Find the line containing "act.wait_ge(h_ps, 2 * (j - 1))" in the records below. Copy exactly that line and each one after it, ending at the line containing "FC * s + FC)", and nothing more.
(Data section begins)
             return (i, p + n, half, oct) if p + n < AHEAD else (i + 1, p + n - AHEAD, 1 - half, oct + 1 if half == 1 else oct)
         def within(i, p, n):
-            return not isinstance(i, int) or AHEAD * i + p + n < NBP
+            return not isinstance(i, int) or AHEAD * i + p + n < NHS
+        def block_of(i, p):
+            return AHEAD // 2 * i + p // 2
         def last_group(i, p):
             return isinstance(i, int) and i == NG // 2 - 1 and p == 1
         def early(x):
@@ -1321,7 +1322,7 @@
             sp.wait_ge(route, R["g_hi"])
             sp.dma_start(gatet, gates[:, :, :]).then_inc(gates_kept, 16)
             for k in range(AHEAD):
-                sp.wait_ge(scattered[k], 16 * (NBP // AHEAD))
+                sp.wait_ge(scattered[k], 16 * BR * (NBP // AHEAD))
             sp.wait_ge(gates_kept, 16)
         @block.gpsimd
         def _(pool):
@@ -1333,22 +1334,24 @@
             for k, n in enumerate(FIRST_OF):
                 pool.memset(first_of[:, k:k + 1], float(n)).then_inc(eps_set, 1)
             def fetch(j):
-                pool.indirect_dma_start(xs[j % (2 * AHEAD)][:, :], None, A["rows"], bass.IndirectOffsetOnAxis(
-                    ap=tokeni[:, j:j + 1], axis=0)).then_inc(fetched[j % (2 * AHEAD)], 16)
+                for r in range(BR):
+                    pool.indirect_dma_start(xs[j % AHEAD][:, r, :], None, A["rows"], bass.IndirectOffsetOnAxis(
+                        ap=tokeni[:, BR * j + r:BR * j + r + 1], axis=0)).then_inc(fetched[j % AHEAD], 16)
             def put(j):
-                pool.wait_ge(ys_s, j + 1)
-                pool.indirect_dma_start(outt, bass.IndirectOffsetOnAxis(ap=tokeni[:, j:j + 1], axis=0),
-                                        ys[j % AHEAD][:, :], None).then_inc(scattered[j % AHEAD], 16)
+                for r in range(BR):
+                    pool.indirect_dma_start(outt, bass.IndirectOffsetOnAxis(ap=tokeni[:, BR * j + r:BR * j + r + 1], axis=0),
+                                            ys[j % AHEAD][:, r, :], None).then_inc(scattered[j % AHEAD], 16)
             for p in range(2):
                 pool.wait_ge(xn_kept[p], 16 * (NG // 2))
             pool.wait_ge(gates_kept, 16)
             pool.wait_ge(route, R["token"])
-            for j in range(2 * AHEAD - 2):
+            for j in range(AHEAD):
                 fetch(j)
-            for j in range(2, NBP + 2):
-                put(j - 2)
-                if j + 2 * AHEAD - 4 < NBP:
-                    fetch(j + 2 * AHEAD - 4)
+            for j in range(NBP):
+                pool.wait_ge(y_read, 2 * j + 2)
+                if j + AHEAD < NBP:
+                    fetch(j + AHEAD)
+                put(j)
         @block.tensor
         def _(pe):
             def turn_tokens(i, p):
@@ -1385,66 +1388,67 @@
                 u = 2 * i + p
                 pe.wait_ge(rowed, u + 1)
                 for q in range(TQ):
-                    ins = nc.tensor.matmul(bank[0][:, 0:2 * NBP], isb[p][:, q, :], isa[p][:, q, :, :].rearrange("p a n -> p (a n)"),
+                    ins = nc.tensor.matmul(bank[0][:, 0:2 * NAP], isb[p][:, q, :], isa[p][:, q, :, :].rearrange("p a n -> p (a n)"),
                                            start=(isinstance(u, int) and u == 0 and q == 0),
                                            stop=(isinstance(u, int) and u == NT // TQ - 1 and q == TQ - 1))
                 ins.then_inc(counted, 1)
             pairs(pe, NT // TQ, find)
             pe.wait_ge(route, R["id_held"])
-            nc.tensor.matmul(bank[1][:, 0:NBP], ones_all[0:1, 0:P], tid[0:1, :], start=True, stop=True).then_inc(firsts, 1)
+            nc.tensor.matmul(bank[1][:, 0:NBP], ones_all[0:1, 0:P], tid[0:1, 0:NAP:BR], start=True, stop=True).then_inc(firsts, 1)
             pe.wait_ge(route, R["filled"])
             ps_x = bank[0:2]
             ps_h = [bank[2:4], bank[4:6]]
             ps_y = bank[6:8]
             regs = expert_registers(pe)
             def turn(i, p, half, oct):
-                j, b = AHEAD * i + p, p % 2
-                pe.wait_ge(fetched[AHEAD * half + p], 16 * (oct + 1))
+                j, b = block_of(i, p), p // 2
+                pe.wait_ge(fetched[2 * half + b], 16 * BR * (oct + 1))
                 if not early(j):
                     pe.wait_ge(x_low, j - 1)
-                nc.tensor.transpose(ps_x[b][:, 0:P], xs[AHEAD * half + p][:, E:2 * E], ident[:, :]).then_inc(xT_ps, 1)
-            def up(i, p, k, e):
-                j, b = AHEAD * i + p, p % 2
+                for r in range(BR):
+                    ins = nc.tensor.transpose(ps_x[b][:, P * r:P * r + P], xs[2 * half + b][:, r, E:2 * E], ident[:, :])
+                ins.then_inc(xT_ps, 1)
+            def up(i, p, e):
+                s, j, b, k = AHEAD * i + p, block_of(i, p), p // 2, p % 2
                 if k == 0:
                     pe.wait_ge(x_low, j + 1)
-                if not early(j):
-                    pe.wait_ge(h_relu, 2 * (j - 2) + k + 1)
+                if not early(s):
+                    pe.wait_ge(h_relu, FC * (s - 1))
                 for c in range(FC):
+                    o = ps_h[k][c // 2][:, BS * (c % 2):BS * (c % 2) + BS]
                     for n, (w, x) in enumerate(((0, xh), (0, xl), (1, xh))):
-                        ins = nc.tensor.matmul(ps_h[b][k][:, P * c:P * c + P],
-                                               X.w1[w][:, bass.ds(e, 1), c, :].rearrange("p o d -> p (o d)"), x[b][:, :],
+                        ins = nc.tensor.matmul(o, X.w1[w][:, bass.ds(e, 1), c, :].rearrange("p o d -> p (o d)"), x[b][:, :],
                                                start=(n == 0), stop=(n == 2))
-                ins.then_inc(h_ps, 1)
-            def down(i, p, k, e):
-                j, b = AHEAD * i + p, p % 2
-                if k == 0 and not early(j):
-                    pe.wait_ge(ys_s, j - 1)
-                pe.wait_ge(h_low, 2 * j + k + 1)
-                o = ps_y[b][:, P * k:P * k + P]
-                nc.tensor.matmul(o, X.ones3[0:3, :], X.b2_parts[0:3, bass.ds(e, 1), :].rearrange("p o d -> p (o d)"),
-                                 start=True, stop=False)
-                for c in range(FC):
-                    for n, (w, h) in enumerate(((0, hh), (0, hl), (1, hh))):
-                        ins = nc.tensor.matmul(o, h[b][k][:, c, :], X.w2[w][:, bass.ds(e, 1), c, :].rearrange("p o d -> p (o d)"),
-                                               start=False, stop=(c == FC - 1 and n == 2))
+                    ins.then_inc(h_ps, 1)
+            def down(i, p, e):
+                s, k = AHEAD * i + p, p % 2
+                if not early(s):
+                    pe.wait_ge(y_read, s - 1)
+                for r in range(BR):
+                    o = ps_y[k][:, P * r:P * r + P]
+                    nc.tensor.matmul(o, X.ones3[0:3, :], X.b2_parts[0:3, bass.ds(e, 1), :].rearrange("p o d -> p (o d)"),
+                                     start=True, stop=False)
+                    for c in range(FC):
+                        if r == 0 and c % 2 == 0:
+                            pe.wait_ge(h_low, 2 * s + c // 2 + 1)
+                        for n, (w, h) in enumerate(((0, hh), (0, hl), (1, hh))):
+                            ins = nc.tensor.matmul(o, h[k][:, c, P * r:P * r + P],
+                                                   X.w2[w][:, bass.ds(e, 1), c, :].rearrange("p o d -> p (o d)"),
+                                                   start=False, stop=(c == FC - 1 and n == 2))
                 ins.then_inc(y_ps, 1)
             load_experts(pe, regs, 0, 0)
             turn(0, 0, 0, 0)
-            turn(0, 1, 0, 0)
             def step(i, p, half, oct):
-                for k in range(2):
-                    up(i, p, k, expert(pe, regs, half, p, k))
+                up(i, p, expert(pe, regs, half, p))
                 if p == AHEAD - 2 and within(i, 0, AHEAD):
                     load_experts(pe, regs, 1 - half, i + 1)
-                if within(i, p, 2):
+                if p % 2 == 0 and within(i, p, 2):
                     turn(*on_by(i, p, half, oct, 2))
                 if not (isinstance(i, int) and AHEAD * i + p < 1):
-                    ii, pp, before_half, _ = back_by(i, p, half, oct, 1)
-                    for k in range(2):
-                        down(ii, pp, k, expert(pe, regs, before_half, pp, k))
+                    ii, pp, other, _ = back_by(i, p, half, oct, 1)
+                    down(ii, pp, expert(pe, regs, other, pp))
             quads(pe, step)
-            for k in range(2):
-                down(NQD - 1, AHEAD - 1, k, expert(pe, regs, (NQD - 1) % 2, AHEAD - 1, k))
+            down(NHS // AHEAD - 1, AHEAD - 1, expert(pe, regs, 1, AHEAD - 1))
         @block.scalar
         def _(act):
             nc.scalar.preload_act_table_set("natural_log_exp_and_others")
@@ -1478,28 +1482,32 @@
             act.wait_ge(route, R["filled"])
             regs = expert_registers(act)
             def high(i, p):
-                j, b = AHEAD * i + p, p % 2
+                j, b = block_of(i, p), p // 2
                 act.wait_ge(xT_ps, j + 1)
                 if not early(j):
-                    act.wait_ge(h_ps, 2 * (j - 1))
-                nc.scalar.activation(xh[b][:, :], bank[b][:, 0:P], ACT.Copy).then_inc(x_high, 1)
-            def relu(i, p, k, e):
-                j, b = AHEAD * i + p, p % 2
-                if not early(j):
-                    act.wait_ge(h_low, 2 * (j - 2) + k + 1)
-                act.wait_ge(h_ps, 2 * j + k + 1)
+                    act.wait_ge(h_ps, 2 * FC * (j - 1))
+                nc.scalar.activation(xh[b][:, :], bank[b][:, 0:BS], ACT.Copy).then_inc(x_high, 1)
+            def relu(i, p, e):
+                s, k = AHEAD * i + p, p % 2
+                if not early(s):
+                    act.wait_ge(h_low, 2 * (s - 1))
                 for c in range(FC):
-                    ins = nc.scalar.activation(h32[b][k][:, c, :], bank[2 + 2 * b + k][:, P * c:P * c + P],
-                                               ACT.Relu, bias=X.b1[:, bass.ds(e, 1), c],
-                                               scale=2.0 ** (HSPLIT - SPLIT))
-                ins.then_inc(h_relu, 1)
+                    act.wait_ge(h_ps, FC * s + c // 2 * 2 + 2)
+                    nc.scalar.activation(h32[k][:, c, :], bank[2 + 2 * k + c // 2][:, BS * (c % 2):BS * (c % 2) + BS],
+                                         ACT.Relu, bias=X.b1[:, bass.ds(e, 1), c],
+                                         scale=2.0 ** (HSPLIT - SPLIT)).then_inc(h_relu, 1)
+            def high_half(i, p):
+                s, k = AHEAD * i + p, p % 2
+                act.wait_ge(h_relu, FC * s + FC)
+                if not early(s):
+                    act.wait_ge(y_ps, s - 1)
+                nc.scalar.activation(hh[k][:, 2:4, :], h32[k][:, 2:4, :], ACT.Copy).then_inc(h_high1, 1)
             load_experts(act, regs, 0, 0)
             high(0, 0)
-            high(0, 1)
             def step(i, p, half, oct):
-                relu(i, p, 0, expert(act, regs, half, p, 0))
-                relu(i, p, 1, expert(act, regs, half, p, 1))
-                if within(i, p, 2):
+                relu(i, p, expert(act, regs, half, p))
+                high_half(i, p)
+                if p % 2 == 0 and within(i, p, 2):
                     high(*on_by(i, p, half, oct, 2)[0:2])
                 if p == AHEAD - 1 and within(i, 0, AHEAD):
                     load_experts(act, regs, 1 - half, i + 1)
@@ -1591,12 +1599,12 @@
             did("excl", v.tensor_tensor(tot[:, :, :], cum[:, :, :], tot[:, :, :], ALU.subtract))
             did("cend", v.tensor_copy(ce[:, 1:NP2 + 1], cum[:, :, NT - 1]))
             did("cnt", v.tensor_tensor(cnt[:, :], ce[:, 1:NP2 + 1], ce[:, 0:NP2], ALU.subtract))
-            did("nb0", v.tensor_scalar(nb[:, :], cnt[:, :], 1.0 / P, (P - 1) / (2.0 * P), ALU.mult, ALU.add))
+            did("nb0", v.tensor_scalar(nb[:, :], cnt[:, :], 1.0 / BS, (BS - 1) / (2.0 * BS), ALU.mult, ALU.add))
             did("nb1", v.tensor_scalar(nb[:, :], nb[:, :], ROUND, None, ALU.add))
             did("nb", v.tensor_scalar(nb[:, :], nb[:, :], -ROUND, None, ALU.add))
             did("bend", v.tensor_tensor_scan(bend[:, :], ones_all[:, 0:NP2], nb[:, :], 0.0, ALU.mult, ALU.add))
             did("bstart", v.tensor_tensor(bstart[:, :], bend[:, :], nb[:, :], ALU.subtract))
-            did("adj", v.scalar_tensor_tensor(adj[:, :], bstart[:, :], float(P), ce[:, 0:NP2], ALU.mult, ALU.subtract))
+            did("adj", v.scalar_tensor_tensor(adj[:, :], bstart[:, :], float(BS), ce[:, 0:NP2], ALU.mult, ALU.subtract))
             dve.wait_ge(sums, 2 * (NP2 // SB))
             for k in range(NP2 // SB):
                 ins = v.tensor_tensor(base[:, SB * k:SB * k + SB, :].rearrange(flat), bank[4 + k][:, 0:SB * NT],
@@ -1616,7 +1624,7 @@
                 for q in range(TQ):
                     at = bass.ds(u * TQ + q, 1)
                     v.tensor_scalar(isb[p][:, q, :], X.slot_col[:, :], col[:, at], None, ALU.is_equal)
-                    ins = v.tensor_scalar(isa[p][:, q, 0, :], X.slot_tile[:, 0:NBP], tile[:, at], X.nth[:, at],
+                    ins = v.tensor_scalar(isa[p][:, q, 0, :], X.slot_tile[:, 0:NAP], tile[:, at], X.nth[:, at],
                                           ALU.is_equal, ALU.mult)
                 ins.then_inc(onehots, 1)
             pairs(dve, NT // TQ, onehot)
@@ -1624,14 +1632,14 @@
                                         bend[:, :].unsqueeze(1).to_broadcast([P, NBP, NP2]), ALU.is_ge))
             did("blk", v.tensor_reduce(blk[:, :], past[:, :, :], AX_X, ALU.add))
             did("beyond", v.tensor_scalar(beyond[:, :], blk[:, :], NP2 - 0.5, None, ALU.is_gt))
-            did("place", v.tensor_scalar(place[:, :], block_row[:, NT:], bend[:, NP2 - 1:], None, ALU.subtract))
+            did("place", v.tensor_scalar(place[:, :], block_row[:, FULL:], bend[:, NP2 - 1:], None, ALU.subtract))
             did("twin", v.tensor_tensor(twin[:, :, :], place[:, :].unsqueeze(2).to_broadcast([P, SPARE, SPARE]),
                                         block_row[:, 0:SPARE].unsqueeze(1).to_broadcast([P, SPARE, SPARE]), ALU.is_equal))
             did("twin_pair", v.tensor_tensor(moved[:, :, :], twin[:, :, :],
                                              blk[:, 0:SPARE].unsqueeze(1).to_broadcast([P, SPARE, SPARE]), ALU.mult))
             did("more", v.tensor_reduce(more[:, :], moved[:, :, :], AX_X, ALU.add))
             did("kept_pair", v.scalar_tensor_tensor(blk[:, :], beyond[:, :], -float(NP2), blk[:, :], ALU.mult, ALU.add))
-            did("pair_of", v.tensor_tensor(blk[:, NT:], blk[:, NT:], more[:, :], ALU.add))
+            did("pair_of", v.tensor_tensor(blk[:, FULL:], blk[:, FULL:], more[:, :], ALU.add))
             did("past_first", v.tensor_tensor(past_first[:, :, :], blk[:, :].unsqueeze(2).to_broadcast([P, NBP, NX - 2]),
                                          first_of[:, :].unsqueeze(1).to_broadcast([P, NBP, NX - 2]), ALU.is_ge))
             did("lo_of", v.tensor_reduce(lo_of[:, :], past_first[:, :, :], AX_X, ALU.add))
(Data section ends)
--- Reply ---
-                    act.wait_ge(h_ps, 2 * (j - 1))
-                nc.scalar.activation(xh[b][:, :], bank[b][:, 0:P], ACT.Copy).then_inc(x_high, 1)
-            def relu(i, p, k, e):
-                j, b = AHEAD * i + p, p % 2
-                if not early(j):
-                    act.wait_ge(h_low, 2 * (j - 2) + k + 1)
-                act.wait_ge(h_ps, 2 * j + k + 1)
+                    act.wait_ge(h_ps, 2 * FC * (j - 1))
+                nc.scalar.activation(xh[b][:, :], bank[b][:, 0:BS], ACT.Copy).then_inc(x_high, 1)
+            def relu(i, p, e):
+                s, k = AHEAD * i + p, p % 2
+                if not early(s):
+                    act.wait_ge(h_low, 2 * (s - 1))
                 for c in range(FC):
-                    ins = nc.scalar.activation(h32[b][k][:, c, :], bank[2 + 2 * b + k][:, P * c:P * c + P],
-                                               ACT.Relu, bias=X.b1[:, bass.ds(e, 1), c],
-                                               scale=2.0 ** (HSPLIT - SPLIT))
-                ins.then_inc(h_relu, 1)
+                    act.wait_ge(h_ps, FC * s + c // 2 * 2 + 2)
+                    nc.scalar.activation(h32[k][:, c, :], bank[2 + 2 * k + c // 2][:, BS * (c % 2):BS * (c % 2) + BS],
+                                         ACT.Relu, bias=X.b1[:, bass.ds(e, 1), c],
+                                         scale=2.0 ** (HSPLIT - SPLIT)).then_inc(h_relu, 1)
+            def high_half(i, p):
+                s, k = AHEAD * i + p, p % 2
+                act.wait_ge(h_relu, FC * s + FC)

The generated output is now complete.